**TASK INSTRUCTIONS**
Using the listing below, set down each line from the line containing "T.transpose(tp[:, k *" through the line containing "4 + t, 0, 0:1])", both ends included, exactly and with nothing added.

════════

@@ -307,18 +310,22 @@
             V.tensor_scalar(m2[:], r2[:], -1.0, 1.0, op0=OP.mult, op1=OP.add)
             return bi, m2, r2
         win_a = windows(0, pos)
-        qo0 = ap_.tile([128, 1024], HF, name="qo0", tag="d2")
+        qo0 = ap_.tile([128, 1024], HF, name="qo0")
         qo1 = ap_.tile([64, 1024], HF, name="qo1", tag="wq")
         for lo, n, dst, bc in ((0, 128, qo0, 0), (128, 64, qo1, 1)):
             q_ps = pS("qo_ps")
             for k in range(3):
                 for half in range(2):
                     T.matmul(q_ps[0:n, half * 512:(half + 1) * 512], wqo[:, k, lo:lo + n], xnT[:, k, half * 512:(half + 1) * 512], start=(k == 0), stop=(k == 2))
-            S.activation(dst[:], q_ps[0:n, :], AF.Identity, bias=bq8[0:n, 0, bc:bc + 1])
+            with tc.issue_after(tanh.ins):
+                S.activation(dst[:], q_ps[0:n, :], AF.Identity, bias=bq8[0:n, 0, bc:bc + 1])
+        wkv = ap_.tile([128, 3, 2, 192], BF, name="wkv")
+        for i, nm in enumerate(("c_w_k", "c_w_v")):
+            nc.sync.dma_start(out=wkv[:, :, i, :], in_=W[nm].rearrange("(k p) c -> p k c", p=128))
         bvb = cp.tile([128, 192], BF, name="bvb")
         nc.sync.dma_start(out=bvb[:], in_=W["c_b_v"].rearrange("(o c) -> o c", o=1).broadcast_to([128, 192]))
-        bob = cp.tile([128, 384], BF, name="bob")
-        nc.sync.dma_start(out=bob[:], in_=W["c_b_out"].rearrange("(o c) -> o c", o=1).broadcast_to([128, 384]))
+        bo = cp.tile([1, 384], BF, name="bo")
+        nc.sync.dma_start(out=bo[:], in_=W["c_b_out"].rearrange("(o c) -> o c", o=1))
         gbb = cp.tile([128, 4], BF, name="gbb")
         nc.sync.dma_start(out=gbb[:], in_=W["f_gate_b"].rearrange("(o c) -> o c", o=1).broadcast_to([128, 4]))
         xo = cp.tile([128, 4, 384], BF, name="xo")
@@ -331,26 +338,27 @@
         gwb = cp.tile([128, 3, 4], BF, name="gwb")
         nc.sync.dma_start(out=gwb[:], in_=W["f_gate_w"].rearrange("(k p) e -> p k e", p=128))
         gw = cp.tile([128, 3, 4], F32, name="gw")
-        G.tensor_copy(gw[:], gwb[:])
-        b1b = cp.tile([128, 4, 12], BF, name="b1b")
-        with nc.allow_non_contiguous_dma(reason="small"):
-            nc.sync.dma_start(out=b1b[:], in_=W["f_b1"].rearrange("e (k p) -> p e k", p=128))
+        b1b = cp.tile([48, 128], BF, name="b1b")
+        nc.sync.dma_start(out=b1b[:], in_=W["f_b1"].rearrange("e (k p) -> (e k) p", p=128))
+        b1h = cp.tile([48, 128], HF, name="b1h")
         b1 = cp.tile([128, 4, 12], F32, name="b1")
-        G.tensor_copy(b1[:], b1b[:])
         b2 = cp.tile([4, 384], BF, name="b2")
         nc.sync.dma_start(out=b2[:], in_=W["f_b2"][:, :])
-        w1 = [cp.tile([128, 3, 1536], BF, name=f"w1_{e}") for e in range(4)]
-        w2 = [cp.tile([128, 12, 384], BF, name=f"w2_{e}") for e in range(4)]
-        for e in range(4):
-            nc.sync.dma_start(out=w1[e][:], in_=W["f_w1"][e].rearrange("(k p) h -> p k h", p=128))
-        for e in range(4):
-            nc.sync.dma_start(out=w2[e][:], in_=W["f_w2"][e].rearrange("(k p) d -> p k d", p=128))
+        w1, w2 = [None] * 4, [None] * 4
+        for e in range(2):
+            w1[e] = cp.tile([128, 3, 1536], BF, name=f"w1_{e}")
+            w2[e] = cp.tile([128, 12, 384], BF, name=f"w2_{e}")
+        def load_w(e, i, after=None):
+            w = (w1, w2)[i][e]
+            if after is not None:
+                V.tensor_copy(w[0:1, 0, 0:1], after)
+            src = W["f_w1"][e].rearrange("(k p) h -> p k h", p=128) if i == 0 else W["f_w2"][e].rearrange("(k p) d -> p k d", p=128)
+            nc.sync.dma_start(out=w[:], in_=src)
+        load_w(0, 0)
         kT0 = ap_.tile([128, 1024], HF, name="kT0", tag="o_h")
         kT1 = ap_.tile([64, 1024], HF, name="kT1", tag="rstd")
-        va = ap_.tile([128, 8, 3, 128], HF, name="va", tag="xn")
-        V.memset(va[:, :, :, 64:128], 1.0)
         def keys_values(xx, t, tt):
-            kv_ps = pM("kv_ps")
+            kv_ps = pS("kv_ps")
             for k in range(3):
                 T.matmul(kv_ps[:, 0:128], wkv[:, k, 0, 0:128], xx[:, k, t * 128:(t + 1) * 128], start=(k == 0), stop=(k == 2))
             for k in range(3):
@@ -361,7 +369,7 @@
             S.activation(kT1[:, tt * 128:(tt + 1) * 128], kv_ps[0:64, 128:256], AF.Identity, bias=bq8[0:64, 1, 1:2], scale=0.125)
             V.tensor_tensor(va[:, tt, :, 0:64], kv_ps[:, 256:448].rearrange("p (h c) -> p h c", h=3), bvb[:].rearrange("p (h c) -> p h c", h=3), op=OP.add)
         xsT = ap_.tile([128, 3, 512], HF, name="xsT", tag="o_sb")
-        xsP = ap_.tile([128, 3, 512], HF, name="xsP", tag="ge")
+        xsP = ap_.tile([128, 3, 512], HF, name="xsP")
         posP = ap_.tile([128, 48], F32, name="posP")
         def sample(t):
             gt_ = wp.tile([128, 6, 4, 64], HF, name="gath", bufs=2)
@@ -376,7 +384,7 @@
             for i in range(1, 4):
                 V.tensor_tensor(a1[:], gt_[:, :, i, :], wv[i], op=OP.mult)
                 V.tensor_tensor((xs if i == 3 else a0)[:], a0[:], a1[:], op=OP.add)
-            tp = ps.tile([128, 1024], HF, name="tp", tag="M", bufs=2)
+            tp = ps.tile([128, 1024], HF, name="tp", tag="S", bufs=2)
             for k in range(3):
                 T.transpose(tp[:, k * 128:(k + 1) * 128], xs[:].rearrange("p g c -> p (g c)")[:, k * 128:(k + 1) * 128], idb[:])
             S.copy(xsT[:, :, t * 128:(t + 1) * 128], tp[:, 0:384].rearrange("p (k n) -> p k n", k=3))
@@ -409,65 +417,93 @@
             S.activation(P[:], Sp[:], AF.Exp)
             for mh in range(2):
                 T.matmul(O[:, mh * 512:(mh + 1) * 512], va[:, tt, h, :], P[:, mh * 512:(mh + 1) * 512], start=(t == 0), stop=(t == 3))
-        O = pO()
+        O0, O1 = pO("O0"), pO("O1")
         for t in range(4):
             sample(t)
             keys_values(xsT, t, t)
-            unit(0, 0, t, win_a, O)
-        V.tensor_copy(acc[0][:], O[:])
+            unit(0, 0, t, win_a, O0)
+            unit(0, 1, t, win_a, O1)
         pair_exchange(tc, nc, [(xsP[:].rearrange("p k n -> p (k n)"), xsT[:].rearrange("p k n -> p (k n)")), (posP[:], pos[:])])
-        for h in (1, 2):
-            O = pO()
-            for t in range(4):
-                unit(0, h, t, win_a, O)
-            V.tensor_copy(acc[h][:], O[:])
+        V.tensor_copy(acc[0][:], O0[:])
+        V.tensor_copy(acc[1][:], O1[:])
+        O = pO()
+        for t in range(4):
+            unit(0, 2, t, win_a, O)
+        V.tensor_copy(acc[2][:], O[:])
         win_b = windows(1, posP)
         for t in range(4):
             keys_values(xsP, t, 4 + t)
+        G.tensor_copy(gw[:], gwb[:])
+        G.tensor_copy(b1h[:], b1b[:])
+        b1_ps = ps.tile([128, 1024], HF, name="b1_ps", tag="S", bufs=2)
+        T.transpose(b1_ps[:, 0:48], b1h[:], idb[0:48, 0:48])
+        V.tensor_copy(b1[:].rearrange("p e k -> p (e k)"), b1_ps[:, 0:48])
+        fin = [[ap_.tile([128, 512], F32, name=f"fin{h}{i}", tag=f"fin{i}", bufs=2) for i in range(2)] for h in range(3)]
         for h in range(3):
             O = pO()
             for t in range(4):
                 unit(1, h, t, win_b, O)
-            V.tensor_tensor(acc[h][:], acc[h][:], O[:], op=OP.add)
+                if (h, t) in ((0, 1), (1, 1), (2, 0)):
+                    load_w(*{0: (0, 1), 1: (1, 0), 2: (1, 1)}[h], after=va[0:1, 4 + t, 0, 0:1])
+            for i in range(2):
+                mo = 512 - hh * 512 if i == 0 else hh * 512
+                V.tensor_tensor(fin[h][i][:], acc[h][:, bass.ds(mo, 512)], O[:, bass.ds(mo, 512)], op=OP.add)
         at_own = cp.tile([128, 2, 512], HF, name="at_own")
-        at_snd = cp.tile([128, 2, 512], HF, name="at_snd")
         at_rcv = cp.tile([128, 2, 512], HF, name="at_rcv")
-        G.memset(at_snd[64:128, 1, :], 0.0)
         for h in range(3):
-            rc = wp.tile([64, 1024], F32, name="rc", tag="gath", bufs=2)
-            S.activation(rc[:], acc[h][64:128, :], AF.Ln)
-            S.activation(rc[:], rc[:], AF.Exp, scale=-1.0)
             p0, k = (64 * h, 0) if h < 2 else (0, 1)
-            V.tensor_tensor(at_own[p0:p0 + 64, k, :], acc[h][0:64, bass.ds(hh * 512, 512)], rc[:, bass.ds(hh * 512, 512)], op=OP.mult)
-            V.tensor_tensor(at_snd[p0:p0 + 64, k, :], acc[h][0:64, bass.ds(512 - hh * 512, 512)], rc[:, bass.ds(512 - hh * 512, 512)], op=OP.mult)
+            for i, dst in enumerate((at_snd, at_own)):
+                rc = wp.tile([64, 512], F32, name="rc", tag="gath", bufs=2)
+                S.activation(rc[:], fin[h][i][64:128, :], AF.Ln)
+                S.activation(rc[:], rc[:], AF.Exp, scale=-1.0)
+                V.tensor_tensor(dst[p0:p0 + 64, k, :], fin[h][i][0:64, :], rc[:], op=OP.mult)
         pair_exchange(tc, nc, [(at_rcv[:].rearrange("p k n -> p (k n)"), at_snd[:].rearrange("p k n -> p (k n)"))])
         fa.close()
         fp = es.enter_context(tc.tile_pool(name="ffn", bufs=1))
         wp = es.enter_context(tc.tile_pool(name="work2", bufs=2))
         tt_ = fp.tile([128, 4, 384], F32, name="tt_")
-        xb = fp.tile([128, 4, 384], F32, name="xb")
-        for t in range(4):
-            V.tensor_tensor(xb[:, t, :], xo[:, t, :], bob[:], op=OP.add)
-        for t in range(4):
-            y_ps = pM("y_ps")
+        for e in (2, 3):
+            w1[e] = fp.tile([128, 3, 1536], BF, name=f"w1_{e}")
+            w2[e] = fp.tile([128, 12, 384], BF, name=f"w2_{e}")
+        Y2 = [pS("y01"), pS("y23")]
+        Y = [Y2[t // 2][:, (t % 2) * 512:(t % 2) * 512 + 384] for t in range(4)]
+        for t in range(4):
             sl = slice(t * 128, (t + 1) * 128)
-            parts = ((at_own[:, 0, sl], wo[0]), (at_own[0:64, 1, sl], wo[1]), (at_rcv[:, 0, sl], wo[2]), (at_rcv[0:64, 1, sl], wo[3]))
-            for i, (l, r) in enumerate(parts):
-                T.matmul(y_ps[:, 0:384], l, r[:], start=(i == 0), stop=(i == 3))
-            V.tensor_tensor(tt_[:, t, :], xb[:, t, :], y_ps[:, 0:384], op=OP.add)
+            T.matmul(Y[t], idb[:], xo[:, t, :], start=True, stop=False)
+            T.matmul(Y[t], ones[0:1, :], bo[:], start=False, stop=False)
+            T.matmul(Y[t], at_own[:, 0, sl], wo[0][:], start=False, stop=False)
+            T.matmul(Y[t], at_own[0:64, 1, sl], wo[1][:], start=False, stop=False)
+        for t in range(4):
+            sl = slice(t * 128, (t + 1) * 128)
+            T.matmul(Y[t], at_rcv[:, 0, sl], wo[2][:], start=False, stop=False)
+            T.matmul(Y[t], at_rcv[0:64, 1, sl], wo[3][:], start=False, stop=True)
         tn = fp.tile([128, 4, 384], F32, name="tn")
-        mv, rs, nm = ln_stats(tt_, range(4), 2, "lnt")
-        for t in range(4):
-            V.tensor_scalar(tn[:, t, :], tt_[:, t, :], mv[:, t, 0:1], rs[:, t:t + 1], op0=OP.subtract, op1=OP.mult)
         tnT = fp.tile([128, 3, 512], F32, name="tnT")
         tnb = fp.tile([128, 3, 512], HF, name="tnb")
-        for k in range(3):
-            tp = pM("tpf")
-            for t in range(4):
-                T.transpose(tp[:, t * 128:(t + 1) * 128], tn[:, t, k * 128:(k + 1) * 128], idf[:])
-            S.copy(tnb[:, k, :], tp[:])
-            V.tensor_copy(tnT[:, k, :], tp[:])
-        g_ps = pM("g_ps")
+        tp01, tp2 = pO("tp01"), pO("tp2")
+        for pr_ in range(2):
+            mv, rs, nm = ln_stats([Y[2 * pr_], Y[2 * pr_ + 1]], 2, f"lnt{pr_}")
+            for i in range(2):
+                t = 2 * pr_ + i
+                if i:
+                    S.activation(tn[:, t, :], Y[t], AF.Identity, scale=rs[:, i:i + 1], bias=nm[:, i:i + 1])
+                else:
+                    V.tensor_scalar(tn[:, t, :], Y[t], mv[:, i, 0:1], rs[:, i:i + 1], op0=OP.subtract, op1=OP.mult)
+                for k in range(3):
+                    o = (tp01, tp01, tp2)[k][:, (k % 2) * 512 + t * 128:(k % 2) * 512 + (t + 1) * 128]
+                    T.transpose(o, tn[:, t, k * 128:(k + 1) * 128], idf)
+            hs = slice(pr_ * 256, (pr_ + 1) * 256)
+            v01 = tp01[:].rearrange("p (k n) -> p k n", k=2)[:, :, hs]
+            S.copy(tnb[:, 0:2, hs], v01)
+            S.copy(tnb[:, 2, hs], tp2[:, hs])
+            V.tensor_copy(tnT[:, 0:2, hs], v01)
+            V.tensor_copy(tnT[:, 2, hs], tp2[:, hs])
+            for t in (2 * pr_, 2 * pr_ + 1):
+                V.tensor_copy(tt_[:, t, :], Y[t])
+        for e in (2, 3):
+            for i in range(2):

════════

**WRITTEN SOLUTION**
                 T.transpose(tp[:, k * 128:(k + 1) * 128], xs[:].rearrange("p g c -> p (g c)")[:, k * 128:(k + 1) * 128], idb[:])
             S.copy(xsT[:, :, t * 128:(t + 1) * 128], tp[:, 0:384].rearrange("p (k n) -> p k n", k=3))
@@ -409,65 +417,93 @@
             S.activation(P[:], Sp[:], AF.Exp)
             for mh in range(2):
                 T.matmul(O[:, mh * 512:(mh + 1) * 512], va[:, tt, h, :], P[:, mh * 512:(mh + 1) * 512], start=(t == 0), stop=(t == 3))
-        O = pO()
+        O0, O1 = pO("O0"), pO("O1")
         for t in range(4):
             sample(t)
             keys_values(xsT, t, t)
-            unit(0, 0, t, win_a, O)
-        V.tensor_copy(acc[0][:], O[:])
+            unit(0, 0, t, win_a, O0)
+            unit(0, 1, t, win_a, O1)
         pair_exchange(tc, nc, [(xsP[:].rearrange("p k n -> p (k n)"), xsT[:].rearrange("p k n -> p (k n)")), (posP[:], pos[:])])
-        for h in (1, 2):
-            O = pO()
-            for t in range(4):
-                unit(0, h, t, win_a, O)
-            V.tensor_copy(acc[h][:], O[:])
+        V.tensor_copy(acc[0][:], O0[:])
+        V.tensor_copy(acc[1][:], O1[:])
+        O = pO()
+        for t in range(4):
+            unit(0, 2, t, win_a, O)
+        V.tensor_copy(acc[2][:], O[:])
         win_b = windows(1, posP)
         for t in range(4):
             keys_values(xsP, t, 4 + t)
+        G.tensor_copy(gw[:], gwb[:])
+        G.tensor_copy(b1h[:], b1b[:])
+        b1_ps = ps.tile([128, 1024], HF, name="b1_ps", tag="S", bufs=2)
+        T.transpose(b1_ps[:, 0:48], b1h[:], idb[0:48, 0:48])
+        V.tensor_copy(b1[:].rearrange("p e k -> p (e k)"), b1_ps[:, 0:48])
+        fin = [[ap_.tile([128, 512], F32, name=f"fin{h}{i}", tag=f"fin{i}", bufs=2) for i in range(2)] for h in range(3)]
         for h in range(3):
             O = pO()
             for t in range(4):
                 unit(1, h, t, win_b, O)
-            V.tensor_tensor(acc[h][:], acc[h][:], O[:], op=OP.add)
+                if (h, t) in ((0, 1), (1, 1), (2, 0)):
+                    load_w(*{0: (0, 1), 1: (1, 0), 2: (1, 1)}[h], after=va[0:1, 4 + t, 0, 0:1])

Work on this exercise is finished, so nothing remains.